--- Source material ---

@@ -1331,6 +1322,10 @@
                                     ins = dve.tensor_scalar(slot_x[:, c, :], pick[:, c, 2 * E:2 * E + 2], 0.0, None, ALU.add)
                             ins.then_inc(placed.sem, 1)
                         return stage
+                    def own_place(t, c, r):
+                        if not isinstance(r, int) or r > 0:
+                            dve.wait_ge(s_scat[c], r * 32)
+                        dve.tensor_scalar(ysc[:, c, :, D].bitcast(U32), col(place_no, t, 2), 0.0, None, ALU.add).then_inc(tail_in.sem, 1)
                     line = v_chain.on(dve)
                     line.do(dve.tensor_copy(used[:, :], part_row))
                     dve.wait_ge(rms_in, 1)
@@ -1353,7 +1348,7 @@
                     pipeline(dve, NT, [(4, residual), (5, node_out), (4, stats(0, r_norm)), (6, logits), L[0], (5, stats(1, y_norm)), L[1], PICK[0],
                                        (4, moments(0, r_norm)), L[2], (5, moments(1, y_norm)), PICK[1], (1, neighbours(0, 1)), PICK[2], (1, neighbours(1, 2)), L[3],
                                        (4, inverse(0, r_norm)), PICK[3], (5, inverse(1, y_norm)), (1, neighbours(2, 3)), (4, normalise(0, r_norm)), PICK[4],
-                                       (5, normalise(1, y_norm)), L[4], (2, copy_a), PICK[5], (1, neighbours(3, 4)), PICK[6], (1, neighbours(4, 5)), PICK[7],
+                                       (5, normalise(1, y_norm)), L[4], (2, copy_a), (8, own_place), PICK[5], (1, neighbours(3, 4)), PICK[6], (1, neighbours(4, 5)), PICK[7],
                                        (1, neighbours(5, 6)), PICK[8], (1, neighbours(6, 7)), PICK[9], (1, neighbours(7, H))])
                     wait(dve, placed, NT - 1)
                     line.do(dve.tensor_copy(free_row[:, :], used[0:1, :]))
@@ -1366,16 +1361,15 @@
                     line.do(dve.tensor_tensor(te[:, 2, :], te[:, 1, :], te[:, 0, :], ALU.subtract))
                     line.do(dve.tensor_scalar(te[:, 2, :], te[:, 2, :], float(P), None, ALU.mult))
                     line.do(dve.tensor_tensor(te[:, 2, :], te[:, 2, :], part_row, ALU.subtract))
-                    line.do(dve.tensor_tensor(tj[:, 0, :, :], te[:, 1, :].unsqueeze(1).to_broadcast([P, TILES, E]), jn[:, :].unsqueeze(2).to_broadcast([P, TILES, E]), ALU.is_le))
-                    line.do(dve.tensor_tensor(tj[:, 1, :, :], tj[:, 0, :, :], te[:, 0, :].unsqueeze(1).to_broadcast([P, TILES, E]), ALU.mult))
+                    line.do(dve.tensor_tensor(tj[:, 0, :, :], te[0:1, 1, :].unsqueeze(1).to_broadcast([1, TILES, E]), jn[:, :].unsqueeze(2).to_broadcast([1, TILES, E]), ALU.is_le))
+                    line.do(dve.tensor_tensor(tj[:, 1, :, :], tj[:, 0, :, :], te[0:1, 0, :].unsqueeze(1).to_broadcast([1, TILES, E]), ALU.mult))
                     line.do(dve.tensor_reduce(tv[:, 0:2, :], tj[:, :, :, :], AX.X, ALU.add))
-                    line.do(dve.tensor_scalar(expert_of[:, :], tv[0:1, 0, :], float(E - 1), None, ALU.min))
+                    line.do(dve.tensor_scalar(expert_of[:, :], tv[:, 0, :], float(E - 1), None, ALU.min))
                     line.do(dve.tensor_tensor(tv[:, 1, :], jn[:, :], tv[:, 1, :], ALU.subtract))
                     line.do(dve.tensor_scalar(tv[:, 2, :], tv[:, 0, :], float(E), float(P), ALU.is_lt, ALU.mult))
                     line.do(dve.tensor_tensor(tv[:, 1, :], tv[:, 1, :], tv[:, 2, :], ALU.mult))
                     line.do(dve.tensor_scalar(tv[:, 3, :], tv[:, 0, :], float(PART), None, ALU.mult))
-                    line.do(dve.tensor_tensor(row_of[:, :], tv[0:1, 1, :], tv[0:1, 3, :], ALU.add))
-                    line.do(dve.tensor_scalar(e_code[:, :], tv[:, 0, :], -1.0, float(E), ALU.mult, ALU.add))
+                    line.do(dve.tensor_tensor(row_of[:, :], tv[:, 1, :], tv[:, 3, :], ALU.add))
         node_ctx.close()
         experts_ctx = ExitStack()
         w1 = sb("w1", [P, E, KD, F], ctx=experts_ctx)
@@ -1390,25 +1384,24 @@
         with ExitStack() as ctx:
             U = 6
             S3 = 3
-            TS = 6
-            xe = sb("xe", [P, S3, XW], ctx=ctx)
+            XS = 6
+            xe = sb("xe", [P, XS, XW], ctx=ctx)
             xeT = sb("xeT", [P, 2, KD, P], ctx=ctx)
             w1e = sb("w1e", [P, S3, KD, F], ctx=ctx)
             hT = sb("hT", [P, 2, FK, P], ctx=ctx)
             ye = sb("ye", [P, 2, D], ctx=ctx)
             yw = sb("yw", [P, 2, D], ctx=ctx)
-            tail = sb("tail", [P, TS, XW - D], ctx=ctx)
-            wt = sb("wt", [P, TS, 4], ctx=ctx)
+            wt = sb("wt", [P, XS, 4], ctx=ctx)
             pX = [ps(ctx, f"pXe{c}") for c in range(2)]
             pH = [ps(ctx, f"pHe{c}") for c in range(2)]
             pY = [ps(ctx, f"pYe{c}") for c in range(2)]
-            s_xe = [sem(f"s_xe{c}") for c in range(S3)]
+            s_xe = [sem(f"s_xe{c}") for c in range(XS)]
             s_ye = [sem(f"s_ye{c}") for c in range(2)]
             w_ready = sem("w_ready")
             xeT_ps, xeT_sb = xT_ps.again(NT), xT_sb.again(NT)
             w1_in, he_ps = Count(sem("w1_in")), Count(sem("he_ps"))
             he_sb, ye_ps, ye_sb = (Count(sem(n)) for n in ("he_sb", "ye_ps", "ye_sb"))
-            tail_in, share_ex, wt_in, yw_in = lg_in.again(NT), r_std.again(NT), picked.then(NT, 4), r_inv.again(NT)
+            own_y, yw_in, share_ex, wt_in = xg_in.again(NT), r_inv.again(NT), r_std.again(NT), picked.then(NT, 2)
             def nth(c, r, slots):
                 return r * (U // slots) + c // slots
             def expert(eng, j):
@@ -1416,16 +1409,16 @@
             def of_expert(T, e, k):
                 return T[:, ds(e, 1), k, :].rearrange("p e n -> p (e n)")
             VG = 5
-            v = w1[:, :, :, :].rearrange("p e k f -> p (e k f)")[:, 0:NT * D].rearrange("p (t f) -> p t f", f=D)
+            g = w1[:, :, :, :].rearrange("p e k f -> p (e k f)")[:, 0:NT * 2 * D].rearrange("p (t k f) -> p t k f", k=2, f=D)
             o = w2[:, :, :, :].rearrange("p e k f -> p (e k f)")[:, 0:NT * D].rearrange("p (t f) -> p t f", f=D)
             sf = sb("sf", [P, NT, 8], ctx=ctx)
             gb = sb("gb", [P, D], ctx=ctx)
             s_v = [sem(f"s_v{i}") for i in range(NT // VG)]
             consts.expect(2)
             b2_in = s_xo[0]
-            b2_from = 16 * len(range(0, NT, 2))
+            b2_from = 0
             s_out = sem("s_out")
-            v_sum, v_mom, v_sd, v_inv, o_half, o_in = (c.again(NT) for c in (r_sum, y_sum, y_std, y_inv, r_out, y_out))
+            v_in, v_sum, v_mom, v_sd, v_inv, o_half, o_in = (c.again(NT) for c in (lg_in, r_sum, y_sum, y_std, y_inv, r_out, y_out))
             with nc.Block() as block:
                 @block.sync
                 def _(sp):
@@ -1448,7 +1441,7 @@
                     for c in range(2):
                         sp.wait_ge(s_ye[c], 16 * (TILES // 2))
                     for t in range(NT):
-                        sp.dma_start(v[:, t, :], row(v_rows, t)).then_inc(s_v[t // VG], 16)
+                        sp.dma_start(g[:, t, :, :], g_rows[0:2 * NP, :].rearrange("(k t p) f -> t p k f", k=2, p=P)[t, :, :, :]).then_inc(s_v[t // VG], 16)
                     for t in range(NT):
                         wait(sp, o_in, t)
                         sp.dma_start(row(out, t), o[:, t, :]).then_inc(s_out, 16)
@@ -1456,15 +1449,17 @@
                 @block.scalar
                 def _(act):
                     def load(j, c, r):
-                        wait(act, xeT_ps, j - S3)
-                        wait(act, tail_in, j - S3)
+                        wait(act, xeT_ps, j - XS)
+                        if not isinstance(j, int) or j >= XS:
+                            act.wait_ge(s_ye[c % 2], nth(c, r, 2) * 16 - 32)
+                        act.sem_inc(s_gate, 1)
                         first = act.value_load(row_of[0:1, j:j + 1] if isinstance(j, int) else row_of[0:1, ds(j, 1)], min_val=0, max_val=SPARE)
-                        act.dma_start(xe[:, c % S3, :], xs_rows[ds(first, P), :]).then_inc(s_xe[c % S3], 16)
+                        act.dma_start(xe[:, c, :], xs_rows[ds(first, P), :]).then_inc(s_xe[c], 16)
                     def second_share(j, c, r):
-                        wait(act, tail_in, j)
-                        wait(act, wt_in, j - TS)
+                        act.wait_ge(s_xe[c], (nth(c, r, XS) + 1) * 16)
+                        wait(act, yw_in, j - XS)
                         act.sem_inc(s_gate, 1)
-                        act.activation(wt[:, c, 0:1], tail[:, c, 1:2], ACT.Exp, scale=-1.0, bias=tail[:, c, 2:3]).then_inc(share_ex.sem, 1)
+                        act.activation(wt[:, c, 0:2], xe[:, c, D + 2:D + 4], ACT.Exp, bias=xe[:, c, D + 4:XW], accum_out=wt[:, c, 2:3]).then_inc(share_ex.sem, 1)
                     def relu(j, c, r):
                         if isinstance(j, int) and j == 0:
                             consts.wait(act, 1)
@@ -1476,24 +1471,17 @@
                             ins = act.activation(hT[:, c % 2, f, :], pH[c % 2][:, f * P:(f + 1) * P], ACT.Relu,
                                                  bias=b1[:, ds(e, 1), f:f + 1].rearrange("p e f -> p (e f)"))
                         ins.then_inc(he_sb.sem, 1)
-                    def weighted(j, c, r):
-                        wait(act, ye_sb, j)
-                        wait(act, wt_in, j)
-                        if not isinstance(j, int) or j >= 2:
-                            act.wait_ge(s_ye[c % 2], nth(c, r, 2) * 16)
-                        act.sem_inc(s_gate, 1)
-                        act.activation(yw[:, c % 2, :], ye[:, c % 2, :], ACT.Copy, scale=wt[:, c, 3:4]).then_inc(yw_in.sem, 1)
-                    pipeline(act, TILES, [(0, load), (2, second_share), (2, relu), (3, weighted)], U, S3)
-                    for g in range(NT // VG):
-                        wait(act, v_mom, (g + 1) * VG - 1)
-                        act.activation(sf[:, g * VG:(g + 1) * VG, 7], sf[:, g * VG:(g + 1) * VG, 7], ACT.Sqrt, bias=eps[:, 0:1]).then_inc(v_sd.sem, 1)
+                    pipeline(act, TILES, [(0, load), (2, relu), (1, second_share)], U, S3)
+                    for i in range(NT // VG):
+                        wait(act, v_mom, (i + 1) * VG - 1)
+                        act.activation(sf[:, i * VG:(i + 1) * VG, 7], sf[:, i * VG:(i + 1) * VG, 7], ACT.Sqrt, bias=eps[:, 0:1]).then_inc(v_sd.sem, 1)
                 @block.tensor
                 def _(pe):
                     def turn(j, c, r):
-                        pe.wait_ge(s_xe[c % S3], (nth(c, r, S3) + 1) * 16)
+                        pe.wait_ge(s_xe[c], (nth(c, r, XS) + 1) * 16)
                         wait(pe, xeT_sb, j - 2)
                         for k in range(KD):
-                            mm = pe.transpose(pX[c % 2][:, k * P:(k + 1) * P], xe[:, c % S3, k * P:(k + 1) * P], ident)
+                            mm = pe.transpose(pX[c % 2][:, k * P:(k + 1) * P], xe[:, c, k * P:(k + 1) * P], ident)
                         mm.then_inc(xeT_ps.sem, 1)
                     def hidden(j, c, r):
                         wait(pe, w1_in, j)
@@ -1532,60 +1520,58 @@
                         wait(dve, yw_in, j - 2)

---

* **Task directions**
Only the lines above starting at the line that holds "jn[:, :].unsqueeze(2).to_broadcast([1, TILES, E]), ALU.is_le))" and ending at the line that holds "with ExitStack() as" are to be repeated, exactly and in full.

* **Task response**
+                    line.do(dve.tensor_tensor(tj[:, 0, :, :], te[0:1, 1, :].unsqueeze(1).to_broadcast([1, TILES, E]), jn[:, :].unsqueeze(2).to_broadcast([1, TILES, E]), ALU.is_le))
+                    line.do(dve.tensor_tensor(tj[:, 1, :, :], tj[:, 0, :, :], te[0:1, 0, :].unsqueeze(1).to_broadcast([1, TILES, E]), ALU.mult))
                     line.do(dve.tensor_reduce(tv[:, 0:2, :], tj[:, :, :, :], AX.X, ALU.add))
-                    line.do(dve.tensor_scalar(expert_of[:, :], tv[0:1, 0, :], float(E - 1), None, ALU.min))
+                    line.do(dve.tensor_scalar(expert_of[:, :], tv[:, 0, :], float(E - 1), None, ALU.min))
                     line.do(dve.tensor_tensor(tv[:, 1, :], jn[:, :], tv[:, 1, :], ALU.subtract))
                     line.do(dve.tensor_scalar(tv[:, 2, :], tv[:, 0, :], float(E), float(P), ALU.is_lt, ALU.mult))
                     line.do(dve.tensor_tensor(tv[:, 1, :], tv[:, 1, :], tv[:, 2, :], ALU.mult))
                     line.do(dve.tensor_scalar(tv[:, 3, :], tv[:, 0, :], float(PART), None, ALU.mult))
-                    line.do(dve.tensor_tensor(row_of[:, :], tv[0:1, 1, :], tv[0:1, 3, :], ALU.add))
-                    line.do(dve.tensor_scalar(e_code[:, :], tv[:, 0, :], -1.0, float(E), ALU.mult, ALU.add))
+                    line.do(dve.tensor_tensor(row_of[:, :], tv[:, 1, :], tv[:, 3, :], ALU.add))
         node_ctx.close()
         experts_ctx = ExitStack()
         w1 = sb("w1", [P, E, KD, F], ctx=experts_ctx)
@@ -1390,25 +1384,24 @@
         with ExitStack() as ctx:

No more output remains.